To solve the problem, we need to evaluate the integral \[ I = \int_0^2 x f(x) \, dx \] where \[ f(x) = \int_x^2 \frac{dy}{\sqrt{1 + y^3}}. \] ### Step 1: Use Integration by Parts We can use integration by parts, where we let: - \( u = f(x) \) - \( dv = x \, dx \) Then, we have: - \( du = f'(x) \, dx \) - \( v = \frac{x^2}{2} \) Using the integration by parts formula \( \int u \, dv = uv - \int v \, du \), we get: \[ I = \left[ f(x) \cdot \frac{x^2}{2} \right]_0^2 - \int_0^2 \frac{x^2}{2} f'(x) \, dx. \] ### Step 2: Evaluate the Boundary Terms Now, we evaluate the boundary terms: \[ \left[ f(x) \cdot \frac{x^2}{2} \right]_0^2 = f(2) \cdot \frac{2^2}{2} - f(0) \cdot \frac{0^2}{2}. \] Calculating \( f(2) \): \[ f(2) = \int_2^2 \frac{dy}{\sqrt{1 + y^3}} = 0, \] and \( f(0) \) is not needed since it is multiplied by zero. Thus, the boundary term evaluates to: \[ 0 - 0 = 0. \] ### Step 3: Find \( f'(x) \) Next, we need to find \( f'(x) \). By the Fundamental Theorem of Calculus, we have: \[ f'(x) = -\frac{1}{\sqrt{1 + x^3}}. \] ### Step 4: Substitute \( f'(x) \) into the Integral Now, substituting \( f'(x) \) into the integral, we have: \[ I = 0 - \int_0^2 \frac{x^2}{2} \left(-\frac{1}{\sqrt{1 + x^3}}\right) \, dx = \frac{1}{2} \int_0^2 \frac{x^2}{\sqrt{1 + x^3}} \, dx. \] ### Step 5: Evaluate the Integral Now we need to evaluate \[ \int_0^2 \frac{x^2}{\sqrt{1 + x^3}} \, dx. \] Using a substitution \( u = 1 + x^3 \), we have \( du = 3x^2 \, dx \) or \( dx = \frac{du}{3x^2} \). When \( x = 0 \), \( u = 1 \), and when \( x = 2 \), \( u = 9 \).

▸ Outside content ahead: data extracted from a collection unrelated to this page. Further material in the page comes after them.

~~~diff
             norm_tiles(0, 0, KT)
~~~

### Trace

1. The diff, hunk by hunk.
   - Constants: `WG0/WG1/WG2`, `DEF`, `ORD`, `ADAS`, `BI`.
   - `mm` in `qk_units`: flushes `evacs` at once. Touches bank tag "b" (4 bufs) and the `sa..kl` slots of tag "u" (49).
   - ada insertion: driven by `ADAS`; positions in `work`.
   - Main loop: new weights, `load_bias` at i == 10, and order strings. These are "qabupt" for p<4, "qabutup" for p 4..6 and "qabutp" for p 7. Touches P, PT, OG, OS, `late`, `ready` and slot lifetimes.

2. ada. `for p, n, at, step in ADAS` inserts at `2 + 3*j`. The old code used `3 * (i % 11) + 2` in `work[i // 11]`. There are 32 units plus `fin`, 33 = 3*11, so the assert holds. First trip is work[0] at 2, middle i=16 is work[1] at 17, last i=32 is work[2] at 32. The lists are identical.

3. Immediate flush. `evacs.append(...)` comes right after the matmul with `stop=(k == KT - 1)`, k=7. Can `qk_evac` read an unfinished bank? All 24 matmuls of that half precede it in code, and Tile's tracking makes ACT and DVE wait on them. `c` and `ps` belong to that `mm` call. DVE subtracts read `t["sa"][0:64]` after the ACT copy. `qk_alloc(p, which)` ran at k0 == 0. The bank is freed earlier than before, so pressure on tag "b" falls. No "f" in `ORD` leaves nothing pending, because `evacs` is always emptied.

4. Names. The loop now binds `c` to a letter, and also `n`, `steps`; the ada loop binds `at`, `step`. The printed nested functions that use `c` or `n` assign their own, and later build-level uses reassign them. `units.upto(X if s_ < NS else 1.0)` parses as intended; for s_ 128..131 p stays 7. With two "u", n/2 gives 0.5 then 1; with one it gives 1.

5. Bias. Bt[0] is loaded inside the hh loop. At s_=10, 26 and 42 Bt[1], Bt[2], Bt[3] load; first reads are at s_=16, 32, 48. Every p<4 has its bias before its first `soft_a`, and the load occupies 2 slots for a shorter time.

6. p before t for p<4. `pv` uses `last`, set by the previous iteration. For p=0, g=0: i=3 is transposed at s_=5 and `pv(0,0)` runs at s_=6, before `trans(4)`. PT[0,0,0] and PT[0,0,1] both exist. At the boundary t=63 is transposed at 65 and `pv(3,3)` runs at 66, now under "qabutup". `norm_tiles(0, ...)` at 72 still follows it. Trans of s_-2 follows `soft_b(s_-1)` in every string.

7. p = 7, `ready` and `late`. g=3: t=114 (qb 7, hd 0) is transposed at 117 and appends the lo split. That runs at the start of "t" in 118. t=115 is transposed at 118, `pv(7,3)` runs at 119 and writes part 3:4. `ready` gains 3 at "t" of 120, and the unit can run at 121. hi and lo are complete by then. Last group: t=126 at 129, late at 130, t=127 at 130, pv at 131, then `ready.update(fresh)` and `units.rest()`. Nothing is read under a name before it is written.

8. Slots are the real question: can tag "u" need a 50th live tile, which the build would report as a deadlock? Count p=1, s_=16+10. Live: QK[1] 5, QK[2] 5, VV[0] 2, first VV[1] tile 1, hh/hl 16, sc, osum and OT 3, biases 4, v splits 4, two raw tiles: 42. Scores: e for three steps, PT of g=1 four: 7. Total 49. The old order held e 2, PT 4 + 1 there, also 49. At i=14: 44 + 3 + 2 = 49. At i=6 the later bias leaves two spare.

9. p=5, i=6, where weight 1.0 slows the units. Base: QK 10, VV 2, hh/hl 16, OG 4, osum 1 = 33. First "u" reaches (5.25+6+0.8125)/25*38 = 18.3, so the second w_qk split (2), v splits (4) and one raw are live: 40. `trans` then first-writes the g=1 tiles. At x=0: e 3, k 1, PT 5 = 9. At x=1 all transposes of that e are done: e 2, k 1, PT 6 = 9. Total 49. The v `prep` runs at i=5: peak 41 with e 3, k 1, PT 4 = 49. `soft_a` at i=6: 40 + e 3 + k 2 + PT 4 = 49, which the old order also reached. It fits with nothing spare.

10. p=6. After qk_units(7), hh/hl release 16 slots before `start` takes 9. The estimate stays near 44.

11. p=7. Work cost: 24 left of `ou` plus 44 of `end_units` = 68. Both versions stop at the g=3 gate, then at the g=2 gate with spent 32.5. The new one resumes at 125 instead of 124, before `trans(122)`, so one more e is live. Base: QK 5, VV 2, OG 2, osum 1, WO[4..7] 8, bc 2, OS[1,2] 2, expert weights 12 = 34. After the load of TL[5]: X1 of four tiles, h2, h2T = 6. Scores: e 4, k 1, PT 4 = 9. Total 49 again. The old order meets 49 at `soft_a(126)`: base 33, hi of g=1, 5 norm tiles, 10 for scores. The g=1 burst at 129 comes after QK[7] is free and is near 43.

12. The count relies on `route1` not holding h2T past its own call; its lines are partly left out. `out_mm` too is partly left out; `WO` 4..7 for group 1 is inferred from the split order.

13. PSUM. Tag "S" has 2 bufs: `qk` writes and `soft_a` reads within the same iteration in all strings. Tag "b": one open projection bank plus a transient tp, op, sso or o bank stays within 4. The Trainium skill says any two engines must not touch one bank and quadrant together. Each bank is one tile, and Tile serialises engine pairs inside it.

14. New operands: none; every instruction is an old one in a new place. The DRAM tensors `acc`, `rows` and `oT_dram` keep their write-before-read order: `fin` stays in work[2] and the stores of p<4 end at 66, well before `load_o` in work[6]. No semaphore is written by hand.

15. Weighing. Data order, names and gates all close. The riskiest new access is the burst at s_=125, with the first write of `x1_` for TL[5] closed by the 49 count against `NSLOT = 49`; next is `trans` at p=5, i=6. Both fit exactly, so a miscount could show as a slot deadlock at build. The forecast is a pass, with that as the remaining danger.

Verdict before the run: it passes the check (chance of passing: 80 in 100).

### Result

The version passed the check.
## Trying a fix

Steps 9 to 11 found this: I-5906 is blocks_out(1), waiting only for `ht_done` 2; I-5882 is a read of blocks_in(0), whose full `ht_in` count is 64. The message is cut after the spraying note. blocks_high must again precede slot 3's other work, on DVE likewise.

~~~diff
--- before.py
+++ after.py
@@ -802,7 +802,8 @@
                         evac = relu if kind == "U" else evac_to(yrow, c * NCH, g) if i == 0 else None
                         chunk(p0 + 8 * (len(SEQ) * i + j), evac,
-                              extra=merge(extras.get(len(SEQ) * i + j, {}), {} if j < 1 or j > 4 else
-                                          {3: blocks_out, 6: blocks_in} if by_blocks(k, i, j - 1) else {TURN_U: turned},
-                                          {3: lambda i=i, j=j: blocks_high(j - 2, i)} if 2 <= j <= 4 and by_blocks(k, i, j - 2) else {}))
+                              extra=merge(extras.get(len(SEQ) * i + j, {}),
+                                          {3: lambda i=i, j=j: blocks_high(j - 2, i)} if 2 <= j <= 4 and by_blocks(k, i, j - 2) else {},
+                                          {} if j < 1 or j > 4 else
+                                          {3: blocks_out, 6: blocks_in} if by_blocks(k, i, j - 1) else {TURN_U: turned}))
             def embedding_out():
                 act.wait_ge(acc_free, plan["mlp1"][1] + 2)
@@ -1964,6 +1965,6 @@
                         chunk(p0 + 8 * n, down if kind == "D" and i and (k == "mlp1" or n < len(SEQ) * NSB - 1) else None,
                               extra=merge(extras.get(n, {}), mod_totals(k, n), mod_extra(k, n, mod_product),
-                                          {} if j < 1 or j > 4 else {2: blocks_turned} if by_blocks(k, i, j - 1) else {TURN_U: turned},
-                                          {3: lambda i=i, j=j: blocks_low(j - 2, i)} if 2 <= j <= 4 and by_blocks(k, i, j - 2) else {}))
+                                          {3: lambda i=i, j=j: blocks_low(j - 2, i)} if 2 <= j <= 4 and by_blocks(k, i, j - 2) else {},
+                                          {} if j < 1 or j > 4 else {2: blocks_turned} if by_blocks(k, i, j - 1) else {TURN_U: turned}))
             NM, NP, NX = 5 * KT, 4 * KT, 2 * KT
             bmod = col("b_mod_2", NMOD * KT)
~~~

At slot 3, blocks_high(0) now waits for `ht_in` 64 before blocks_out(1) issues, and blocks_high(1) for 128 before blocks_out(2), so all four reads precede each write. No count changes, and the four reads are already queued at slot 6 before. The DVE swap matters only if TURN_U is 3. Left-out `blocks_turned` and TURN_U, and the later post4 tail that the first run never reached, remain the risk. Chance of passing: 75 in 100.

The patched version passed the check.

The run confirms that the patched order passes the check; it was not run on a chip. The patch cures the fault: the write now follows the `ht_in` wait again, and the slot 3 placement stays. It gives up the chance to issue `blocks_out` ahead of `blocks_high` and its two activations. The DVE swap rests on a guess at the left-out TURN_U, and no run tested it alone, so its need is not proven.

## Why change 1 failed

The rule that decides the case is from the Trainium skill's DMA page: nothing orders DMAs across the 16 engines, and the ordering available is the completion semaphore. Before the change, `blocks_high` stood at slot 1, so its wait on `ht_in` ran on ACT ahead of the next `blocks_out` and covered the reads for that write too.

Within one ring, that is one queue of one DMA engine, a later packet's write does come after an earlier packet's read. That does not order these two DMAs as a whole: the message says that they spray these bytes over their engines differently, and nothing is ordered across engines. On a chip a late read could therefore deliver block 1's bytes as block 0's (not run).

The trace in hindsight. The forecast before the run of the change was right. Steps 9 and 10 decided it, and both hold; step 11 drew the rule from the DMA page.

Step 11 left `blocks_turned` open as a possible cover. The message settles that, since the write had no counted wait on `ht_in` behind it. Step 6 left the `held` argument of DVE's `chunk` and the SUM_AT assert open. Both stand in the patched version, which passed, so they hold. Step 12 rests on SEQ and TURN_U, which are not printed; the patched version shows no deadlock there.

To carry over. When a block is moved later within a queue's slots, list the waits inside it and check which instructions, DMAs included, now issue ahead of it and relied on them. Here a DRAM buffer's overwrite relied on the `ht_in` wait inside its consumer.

Thus, the integral becomes: \[ \int_1^9 \frac{x^2}{\sqrt{u}} \cdot \frac{du}{3x^2} = \frac{1}{3} \int_1^9 u^{-1/2} \, du. \] Evaluating this integral gives: \[ \frac{1}{3} \cdot \left[ 2u^{1/2} \right]_1^9 = \frac{2}{3} \left( 3 - 1 \right) = \frac{2}{3} \cdot 2 = \frac{4}{3}. \] ### Step 6: Final Calculation of \( I \) Now substituting back into the expression for \( I \): \[ I = \frac{1}{2} \cdot \frac{4}{3} = \frac{2}{3}. \] Thus, the value of the integral \( \int_0^2 x f(x) \, dx \) is \[ \boxed{\frac{2}{3}}. \]